She eats Fruity Pebbles for breakfast, her bathroom houses a lucky toilet, and last year, she entered a contest to win a telescope. Now, she has a 5 percent chance of going to space.

Painting and printmaking graduate and current art education major Meredith “KC” Cosier entered the sweepstakes Space Race 2012 in fall of last year with the intention of winning a telescope, although she never actually won the telescope.

More than 50,000 people entered the contest, operated by the Seattle Space Needle in collaboration with the company Space Adventures, and one grand prize winner will receive a ticket to space.  Space Adventures is a pioneer company in commercial space exploration, offering the once-inaccessible adventure of space flight to private citizens.

The winner of the contest will fly to 62 miles above the earth, which is just below orbit. They will experience several minutes of weightlessness and earn the status of bona fide astronaut.

Although the aircraft system has yet to be built, Space Adventures says that it will be ready in three to five years.

“I’m still not 100 percent convinced that Space Adventures is going to build this thing, when all they have is a simulation video.  It’s a very nice simulation video, but there is no landing in the simulation video,” Cosier said.

When Cosier entered the contest in September, she never thought she would win the ticket to space, she said. For September, the monthly sweepstakes prize was a telescope, which was Cosier’s main goal.

“I didn’t necessarily think I was going to space. … It’s space. You can see it. You can look at videos, but there’s no way in hell you’re going to touch it,” Cosier said.

In December, Cosier learned that she was in the top 1,000 randomly selected semi-finalists. These semi-finalists were given the chance to create a two-minute video describing why they deserve to go to space.

“When I got the video chance, I didn’t want to turn in anything half-assed,” Cosier said. “Nine hundred ninety-nine other people also have this opportunity. Now, maybe not all of them are art students or have 17 hours of time to spend on a stop motion.”

On Feb. 15, Cosier received an email stating that she was one of 20 people left in the competition to go to space. Every email Cosier recieved from Space Race 2012, she opened while sitting on the toilet, she said.
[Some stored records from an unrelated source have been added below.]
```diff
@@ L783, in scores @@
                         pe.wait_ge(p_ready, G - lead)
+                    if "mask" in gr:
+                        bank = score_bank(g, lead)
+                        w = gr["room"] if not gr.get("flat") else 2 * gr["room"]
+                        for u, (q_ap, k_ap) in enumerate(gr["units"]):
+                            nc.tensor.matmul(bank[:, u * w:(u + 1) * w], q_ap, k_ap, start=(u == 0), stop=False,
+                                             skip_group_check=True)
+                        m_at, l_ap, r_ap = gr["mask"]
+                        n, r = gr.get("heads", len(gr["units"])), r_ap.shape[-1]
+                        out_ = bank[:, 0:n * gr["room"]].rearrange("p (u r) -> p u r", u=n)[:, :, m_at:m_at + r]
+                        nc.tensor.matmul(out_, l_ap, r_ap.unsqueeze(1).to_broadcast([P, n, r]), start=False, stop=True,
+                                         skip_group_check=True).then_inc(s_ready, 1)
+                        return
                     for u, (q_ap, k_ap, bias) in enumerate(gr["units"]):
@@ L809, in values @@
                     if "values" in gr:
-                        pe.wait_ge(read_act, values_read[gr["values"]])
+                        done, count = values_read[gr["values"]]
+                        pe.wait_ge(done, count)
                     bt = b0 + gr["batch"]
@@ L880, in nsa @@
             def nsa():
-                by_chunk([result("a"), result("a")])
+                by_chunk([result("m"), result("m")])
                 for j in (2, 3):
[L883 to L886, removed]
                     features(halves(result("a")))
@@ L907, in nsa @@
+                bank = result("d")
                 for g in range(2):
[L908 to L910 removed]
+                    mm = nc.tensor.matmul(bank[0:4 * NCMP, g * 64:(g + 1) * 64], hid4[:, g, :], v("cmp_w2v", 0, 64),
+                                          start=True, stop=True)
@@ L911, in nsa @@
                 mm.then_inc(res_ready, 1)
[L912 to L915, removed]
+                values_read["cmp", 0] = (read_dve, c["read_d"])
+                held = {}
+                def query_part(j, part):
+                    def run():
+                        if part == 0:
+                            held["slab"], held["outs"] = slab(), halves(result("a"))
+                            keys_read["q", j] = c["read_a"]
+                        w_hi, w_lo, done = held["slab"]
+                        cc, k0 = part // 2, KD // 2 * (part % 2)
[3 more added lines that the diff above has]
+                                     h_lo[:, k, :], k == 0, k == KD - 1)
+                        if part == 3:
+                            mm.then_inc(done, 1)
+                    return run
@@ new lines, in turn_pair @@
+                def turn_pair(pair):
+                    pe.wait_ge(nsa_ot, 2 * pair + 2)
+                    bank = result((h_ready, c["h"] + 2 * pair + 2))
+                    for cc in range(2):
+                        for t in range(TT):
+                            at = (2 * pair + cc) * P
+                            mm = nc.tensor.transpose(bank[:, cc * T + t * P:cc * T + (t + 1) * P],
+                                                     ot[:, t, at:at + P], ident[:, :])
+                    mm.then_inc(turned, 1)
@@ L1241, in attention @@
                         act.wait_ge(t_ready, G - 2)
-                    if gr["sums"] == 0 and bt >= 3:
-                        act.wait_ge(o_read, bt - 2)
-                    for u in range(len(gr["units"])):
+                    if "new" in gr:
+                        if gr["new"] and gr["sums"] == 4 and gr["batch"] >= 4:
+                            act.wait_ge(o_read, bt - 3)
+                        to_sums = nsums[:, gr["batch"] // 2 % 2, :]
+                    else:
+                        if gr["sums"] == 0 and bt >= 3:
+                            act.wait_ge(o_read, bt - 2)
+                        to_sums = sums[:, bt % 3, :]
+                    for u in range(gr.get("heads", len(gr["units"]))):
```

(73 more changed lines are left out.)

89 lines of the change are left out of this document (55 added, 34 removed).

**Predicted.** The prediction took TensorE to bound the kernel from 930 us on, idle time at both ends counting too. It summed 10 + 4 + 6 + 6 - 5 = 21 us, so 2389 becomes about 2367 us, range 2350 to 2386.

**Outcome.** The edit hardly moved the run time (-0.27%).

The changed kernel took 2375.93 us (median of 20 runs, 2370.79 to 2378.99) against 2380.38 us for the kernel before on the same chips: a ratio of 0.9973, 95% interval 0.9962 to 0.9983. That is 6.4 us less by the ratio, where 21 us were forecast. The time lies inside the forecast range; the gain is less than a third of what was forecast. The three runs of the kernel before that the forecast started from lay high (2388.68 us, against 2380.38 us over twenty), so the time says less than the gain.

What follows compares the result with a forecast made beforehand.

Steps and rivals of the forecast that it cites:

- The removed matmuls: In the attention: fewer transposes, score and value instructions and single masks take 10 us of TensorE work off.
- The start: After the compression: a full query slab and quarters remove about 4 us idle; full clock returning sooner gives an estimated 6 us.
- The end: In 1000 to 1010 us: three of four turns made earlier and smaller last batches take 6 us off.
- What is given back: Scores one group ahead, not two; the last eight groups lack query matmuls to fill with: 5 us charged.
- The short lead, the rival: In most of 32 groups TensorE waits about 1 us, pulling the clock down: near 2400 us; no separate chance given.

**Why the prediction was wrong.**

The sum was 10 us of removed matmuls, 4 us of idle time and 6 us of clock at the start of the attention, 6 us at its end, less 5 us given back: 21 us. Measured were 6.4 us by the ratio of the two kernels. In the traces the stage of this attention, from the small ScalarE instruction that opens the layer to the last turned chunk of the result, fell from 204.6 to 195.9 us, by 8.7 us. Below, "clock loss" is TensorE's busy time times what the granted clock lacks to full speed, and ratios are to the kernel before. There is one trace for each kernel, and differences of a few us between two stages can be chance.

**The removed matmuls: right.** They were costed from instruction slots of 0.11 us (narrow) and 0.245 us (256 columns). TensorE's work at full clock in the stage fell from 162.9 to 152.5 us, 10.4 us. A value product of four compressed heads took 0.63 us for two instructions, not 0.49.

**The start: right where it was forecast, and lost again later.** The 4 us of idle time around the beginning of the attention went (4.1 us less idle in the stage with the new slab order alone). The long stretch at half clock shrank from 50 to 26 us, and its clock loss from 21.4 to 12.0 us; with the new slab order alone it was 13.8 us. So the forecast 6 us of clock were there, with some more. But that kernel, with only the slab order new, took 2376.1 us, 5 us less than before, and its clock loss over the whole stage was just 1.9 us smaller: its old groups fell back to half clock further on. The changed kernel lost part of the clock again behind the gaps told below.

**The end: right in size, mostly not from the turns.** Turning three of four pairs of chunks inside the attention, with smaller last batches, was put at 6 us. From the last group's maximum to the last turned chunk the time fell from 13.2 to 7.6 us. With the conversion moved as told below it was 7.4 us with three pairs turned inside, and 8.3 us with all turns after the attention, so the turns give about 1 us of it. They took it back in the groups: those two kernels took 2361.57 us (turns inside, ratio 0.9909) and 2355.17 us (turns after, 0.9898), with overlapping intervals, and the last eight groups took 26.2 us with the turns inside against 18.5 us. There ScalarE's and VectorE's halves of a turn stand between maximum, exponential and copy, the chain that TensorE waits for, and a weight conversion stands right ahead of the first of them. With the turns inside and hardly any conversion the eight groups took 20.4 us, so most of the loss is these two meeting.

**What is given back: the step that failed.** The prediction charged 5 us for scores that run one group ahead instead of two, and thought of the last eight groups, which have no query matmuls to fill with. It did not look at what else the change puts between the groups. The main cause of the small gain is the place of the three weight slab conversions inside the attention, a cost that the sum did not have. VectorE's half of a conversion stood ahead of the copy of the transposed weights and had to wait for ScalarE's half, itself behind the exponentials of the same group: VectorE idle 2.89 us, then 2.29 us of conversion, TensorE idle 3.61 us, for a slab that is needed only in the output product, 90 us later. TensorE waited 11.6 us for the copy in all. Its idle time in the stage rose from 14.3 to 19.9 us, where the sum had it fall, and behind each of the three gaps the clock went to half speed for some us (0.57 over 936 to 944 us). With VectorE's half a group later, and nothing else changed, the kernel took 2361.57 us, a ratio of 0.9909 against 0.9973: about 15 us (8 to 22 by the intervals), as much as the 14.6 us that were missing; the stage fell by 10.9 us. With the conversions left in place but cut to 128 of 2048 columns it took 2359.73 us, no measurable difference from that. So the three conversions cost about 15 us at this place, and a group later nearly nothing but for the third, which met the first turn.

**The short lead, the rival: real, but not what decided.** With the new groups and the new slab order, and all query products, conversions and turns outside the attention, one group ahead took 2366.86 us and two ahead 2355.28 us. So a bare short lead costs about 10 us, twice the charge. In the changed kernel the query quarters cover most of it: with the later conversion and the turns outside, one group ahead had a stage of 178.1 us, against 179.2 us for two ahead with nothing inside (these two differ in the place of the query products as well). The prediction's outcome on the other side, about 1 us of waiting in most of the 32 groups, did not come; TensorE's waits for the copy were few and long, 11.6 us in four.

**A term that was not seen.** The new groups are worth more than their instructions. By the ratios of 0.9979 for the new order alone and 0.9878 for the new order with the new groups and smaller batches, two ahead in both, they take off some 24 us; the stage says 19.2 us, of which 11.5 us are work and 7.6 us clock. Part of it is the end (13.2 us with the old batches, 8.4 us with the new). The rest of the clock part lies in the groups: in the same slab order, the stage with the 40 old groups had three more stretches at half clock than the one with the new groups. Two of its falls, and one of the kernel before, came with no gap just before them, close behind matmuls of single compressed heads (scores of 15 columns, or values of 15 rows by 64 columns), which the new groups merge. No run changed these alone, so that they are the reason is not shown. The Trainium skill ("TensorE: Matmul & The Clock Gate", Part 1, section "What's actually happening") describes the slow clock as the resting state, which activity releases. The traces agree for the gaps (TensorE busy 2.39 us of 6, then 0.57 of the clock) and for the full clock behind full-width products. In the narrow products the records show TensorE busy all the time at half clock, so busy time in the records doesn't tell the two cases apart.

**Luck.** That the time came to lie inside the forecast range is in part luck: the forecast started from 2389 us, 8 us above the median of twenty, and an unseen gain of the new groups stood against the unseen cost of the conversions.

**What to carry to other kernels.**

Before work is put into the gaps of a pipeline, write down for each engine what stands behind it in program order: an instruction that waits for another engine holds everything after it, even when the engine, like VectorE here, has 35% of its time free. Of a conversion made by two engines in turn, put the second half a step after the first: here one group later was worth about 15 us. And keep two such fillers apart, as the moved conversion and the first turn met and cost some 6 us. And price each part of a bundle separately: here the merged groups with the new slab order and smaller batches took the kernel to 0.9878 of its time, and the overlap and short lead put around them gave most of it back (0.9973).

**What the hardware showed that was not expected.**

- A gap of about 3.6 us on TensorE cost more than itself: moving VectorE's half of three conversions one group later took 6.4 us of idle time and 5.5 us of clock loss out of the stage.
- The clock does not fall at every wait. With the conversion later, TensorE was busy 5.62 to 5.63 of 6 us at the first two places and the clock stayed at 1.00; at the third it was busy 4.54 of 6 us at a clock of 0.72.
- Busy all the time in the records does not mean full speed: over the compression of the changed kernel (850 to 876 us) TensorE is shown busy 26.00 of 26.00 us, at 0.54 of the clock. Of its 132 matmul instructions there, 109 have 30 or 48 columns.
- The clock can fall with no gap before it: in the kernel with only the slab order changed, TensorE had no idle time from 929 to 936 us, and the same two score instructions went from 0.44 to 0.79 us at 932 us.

This, and the persistently positive nature of the news, led her boyfriend to proclaim the toilet lucky.

“It’s one thing to say, ‘I’m one out of 1,000 people.’ It’s another thing to say ‘I’m one out of 20 people.’ I have a 5 percent chance of going to space,” Cosier said.

The 20 finalists’ videos were put onto the Space Needle Space Race 2012 Facebook page, where voters can view the 20 videos and vote for their favorite. Videos can be up-voted once every day through March 18.

The finalists will be announced mid-April, and will then travel to Seattle to compete in another, as yet unknown, contest to choose the one person who will go to space.

Cosier’s video is a stop motion of the Seattle skyline, rendered in tissue paper. In her video, Cosier describes the history of the Seattle Space Needle and how, as a future art teacher, she could use this experience to inspire her students.

“I’m going to be an art teacher. This is something I can tell my kids about. A wild dream that I had and the reason you shouldn’t give up your dreams because of the chance,” Cosier said.

While Cosier admits to dreaming of being an astronaut as a child, she also confessed that if she is given the opportunity to go to space, she “will probably s— (herself).”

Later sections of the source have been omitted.